*** Block opens ***

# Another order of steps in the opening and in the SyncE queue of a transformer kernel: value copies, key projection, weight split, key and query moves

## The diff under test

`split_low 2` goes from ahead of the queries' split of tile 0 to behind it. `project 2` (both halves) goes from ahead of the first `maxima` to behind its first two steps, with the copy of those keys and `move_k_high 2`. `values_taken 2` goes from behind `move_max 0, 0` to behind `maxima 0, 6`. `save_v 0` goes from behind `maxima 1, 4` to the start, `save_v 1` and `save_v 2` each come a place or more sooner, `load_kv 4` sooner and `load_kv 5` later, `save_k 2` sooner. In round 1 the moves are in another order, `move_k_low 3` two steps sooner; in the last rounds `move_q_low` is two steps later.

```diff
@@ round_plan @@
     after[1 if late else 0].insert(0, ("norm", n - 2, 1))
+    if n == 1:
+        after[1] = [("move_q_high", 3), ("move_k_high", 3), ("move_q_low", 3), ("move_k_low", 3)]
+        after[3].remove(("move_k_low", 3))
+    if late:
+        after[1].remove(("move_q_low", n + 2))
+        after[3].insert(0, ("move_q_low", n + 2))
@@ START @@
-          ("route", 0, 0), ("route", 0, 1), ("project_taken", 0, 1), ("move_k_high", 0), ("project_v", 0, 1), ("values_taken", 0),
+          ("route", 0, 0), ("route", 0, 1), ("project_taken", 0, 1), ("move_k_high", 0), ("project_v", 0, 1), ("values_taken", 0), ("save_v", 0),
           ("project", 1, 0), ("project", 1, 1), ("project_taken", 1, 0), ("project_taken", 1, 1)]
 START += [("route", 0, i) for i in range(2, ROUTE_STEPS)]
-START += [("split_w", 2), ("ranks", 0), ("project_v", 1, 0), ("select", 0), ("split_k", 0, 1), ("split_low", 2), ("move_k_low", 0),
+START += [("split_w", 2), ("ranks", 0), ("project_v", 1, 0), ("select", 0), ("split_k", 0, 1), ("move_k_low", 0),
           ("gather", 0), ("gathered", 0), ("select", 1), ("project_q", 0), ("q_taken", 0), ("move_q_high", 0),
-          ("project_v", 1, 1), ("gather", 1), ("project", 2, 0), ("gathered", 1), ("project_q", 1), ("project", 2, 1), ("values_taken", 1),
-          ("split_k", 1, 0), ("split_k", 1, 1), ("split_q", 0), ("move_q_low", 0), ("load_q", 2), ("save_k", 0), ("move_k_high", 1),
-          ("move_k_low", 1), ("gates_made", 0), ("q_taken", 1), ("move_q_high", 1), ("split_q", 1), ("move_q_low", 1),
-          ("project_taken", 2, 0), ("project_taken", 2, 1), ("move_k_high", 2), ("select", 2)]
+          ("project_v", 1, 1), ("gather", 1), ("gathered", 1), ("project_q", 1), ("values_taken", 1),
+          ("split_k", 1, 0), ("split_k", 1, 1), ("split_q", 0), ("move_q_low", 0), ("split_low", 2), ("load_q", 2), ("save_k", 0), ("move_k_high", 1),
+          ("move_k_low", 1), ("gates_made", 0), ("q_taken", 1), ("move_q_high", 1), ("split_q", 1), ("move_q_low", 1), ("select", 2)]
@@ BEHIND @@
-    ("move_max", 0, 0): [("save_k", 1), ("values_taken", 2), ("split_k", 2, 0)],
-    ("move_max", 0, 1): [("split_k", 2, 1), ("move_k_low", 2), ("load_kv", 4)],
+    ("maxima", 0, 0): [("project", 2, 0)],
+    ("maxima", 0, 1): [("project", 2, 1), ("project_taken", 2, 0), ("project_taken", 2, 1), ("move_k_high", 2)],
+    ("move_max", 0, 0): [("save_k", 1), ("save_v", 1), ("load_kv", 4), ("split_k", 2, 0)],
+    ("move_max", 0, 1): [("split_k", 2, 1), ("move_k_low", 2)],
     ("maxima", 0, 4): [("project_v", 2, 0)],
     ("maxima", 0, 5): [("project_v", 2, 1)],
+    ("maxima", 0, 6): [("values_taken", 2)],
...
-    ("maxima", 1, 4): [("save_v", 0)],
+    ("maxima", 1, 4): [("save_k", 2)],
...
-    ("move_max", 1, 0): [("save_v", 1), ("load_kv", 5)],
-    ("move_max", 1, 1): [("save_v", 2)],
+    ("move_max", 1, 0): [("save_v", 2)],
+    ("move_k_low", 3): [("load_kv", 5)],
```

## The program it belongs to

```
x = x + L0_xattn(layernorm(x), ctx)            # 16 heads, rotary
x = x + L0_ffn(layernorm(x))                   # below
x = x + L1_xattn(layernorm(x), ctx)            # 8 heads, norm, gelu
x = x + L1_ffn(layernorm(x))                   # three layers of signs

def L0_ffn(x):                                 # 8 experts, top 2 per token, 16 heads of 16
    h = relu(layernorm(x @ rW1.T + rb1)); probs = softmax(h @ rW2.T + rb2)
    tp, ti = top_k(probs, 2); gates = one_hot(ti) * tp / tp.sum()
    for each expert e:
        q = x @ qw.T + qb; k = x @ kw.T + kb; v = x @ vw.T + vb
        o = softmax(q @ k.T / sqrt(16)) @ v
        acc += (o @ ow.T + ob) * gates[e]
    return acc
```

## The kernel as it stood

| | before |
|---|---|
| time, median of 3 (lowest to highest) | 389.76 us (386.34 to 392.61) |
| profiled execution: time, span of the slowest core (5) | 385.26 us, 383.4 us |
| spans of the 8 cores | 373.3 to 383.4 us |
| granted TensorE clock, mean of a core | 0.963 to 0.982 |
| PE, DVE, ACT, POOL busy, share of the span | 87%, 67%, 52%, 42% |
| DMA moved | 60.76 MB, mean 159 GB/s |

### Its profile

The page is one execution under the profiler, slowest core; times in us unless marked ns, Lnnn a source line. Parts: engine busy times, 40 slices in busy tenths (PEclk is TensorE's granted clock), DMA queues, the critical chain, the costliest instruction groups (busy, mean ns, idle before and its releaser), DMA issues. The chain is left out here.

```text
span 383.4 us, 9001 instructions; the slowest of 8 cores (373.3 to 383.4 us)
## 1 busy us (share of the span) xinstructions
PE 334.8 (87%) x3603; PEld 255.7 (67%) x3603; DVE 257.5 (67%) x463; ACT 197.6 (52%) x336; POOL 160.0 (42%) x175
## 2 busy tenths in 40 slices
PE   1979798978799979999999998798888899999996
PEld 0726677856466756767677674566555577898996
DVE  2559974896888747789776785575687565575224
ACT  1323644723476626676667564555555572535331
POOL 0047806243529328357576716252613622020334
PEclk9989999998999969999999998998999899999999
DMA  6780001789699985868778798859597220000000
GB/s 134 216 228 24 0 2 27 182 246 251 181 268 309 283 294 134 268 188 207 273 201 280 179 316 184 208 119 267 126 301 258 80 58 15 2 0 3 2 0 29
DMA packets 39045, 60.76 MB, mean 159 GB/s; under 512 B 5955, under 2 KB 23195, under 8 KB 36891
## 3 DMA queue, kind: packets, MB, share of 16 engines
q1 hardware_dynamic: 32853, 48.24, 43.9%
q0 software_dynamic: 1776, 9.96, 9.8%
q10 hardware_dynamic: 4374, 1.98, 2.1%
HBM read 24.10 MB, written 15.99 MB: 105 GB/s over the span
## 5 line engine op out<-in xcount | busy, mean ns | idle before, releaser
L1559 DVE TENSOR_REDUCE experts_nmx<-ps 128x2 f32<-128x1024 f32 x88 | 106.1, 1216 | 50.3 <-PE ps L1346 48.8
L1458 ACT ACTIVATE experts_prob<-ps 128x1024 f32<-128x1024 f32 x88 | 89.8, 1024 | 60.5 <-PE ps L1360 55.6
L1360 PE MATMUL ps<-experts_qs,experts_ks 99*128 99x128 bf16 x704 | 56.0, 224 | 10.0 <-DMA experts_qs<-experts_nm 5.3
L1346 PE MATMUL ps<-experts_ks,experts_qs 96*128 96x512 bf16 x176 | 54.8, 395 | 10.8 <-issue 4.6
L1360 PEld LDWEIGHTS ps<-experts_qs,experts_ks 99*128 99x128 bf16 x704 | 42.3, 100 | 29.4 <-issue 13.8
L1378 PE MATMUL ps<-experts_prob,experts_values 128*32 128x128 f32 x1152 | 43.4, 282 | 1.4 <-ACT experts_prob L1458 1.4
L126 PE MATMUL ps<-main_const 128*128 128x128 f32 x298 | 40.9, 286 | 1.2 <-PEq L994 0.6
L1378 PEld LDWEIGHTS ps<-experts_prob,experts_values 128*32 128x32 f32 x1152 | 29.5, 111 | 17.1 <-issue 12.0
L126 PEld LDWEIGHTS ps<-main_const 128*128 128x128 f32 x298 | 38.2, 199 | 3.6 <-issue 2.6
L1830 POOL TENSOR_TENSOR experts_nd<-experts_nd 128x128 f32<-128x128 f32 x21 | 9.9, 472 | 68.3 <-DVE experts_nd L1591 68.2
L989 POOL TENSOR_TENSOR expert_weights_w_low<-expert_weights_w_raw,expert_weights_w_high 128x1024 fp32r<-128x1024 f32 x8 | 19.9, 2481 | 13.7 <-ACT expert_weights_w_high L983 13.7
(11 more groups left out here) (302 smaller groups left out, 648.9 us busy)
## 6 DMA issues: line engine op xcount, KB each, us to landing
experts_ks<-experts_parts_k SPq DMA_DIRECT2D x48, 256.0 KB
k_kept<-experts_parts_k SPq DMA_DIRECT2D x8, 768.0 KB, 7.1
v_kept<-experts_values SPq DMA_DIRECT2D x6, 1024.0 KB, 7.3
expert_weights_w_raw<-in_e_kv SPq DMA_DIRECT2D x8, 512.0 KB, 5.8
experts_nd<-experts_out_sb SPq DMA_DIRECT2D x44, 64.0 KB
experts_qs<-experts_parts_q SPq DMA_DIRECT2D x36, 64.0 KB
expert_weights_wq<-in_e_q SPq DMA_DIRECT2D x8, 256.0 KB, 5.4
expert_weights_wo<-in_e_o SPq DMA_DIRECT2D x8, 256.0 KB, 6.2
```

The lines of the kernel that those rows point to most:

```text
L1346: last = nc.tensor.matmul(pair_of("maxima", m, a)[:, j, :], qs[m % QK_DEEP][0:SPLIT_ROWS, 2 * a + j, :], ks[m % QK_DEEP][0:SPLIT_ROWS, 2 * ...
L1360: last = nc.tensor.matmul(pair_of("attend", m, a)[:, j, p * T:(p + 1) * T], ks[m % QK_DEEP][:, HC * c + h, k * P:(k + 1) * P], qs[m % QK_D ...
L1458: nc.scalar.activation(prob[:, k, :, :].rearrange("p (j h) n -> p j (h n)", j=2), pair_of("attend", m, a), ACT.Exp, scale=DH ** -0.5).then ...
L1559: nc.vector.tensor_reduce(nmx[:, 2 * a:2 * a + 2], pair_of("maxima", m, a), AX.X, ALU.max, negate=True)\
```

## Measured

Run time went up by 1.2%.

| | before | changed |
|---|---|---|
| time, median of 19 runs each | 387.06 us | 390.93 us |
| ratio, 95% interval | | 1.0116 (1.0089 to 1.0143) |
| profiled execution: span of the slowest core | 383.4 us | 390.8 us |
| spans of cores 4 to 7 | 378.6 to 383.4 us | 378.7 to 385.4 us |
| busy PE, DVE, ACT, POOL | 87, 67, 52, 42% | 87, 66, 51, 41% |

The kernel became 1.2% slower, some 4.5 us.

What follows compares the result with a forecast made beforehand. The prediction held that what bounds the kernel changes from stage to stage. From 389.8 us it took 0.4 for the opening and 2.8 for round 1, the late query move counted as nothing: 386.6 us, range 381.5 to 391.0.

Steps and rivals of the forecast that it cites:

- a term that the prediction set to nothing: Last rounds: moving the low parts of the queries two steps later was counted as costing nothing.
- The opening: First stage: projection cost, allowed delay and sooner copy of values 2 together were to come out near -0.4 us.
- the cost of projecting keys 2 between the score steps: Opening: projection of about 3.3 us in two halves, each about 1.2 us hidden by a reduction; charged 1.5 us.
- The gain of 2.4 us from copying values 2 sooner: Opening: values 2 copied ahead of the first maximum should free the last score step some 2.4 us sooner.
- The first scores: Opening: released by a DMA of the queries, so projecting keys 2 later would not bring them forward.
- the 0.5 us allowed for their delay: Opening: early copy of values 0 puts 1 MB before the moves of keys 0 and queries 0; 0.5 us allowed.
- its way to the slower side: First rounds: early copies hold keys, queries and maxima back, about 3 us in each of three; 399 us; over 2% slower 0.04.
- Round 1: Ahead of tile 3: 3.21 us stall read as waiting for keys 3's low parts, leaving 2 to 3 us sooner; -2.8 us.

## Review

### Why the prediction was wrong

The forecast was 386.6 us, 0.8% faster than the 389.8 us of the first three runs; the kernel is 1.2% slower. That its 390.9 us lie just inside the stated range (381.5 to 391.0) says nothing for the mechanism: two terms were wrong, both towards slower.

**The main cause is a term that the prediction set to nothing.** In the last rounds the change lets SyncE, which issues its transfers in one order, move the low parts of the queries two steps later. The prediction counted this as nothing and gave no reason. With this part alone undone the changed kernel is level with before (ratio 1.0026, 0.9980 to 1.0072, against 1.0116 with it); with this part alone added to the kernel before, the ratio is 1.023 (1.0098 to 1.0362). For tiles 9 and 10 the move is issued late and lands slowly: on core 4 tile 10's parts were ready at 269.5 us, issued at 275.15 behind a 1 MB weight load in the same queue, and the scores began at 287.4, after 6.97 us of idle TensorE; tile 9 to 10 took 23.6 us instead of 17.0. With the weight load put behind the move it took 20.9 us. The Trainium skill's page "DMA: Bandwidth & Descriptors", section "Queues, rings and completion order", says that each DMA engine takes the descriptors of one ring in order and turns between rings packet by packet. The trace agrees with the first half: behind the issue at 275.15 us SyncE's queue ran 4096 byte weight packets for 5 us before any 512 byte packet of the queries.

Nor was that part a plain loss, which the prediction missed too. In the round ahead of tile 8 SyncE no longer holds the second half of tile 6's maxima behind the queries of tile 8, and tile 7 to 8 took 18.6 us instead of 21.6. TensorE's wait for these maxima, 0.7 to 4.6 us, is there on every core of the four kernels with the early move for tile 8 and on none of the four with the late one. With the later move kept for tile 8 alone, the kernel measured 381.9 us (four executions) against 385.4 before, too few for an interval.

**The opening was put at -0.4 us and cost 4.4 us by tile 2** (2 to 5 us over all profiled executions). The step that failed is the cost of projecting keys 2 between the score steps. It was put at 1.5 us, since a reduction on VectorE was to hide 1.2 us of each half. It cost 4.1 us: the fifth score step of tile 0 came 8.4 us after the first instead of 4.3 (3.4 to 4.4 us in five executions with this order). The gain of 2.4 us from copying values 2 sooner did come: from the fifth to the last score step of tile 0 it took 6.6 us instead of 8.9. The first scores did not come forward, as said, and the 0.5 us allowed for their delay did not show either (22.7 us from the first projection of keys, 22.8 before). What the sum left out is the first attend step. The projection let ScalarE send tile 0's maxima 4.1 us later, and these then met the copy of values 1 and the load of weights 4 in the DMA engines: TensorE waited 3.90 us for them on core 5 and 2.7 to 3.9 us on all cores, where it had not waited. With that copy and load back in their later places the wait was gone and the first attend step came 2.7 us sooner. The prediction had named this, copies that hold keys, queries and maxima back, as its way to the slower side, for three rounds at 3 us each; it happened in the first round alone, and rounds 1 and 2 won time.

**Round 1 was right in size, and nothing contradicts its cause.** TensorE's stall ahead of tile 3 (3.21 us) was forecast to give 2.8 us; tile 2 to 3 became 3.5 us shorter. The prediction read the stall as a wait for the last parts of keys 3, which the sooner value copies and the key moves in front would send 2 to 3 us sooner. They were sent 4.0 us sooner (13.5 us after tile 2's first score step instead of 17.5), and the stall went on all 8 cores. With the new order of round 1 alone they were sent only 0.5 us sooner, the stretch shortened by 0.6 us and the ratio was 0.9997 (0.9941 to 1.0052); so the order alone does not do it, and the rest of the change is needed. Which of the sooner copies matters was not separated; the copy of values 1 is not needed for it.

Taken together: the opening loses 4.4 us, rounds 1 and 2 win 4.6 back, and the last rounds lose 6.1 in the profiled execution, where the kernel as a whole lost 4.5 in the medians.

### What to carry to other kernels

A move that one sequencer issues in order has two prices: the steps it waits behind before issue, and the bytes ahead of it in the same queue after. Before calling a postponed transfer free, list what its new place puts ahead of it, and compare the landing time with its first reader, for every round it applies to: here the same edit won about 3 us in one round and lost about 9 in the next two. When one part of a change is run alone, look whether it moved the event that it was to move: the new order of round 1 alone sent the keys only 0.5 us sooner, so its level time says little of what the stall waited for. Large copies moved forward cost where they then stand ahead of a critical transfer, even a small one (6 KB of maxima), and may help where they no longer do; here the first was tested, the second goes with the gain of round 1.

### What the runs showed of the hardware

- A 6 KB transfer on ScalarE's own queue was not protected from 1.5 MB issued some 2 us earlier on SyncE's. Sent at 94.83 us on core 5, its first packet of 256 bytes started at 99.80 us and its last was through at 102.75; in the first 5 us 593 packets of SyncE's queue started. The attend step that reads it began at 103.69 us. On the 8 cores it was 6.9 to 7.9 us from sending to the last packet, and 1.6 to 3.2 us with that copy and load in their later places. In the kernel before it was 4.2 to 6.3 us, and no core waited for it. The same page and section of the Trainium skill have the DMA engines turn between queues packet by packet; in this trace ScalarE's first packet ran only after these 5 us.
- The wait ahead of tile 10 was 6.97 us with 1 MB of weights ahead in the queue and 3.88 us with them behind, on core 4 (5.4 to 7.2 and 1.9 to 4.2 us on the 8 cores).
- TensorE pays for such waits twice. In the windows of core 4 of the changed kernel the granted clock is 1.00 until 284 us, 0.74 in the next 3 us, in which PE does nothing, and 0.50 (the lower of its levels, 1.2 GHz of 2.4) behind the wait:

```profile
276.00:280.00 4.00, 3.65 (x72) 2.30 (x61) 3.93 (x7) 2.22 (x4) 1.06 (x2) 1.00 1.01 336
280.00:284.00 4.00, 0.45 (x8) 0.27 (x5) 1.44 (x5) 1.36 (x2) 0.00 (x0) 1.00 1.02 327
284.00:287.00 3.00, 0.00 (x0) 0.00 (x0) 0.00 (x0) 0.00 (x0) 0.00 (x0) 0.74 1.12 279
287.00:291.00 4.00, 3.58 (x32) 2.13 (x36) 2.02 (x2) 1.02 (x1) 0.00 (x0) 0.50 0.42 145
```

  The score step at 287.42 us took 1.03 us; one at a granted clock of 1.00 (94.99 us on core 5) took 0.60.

*** Block closes ***

**What you will do**
Say how many lines of the records include the word "moves", and give nothing but the number.

**Solution to this exercise**
4